### [PROBLEM]
Only the lines of the data holding the string "copies" need to be returned.

### [DATASET]
--------------------------------
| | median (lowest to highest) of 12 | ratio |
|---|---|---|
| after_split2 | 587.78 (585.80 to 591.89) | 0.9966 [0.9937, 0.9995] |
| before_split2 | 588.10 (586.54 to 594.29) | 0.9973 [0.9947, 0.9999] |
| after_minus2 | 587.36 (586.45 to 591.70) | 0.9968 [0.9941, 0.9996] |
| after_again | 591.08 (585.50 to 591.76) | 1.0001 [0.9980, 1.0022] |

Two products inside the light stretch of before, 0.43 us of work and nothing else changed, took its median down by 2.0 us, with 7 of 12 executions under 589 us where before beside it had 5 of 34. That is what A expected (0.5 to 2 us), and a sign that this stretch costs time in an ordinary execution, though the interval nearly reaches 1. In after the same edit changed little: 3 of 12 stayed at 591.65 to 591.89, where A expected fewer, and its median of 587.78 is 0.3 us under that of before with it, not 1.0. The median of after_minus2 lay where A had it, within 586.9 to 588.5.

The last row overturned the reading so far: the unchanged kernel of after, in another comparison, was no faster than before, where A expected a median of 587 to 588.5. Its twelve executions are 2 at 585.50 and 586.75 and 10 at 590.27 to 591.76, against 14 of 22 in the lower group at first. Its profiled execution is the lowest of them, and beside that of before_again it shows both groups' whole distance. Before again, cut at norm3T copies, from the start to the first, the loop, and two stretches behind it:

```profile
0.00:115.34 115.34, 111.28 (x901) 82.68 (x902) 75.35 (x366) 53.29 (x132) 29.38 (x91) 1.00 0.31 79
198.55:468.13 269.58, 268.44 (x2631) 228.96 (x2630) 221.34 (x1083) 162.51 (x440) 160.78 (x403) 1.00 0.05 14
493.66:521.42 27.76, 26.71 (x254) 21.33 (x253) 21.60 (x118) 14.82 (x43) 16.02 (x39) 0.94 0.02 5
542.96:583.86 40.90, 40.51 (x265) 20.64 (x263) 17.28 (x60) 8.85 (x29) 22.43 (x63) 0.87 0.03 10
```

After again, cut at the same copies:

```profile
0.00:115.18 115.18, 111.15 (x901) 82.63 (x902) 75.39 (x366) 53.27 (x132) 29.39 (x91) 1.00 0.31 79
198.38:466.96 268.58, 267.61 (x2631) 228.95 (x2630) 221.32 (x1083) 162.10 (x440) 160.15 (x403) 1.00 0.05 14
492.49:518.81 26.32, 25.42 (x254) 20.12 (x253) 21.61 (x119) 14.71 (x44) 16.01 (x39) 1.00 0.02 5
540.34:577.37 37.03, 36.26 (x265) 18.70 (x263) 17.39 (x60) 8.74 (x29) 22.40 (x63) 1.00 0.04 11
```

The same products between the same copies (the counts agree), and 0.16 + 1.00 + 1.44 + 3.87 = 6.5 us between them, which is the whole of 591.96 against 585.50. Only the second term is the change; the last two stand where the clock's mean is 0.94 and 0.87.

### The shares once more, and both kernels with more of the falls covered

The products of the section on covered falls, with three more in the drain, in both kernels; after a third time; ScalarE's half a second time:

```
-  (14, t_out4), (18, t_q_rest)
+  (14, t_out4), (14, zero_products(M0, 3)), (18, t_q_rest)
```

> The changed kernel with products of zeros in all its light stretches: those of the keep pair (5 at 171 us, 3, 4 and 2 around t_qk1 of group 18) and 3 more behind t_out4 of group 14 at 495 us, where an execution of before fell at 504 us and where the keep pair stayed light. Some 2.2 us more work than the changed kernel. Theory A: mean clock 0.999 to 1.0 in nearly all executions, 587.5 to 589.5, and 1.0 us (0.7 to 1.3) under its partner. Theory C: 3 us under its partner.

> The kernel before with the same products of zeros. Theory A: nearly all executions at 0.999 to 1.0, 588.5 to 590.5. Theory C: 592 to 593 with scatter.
--------------------------------
### [SOLUTION TO THIS PROBLEM]
The last row overturned the reading so far: the unchanged kernel of after, in another comparison, was no faster than before, where A expected a median of 587 to 588.5. Its twelve executions are 2 at 585.50 and 586.75 and 10 at 590.27 to 591.76, against 14 of 22 in the lower group at first. Its profiled execution is the lowest of them, and beside that of before_again it shows both groups' whole distance. Before again, cut at norm3T copies, from the start to the first, the loop, and two stretches behind it:
After again, cut at the same copies:
The same products between the same copies (the counts agree), and 0.16 + 1.00 + 1.44 + 3.87 = 6.5 us between them, which is the whole of 591.96 against 585.50. Only the second term is the change; the last two stand where the clock's mean is 0.94 and 0.87.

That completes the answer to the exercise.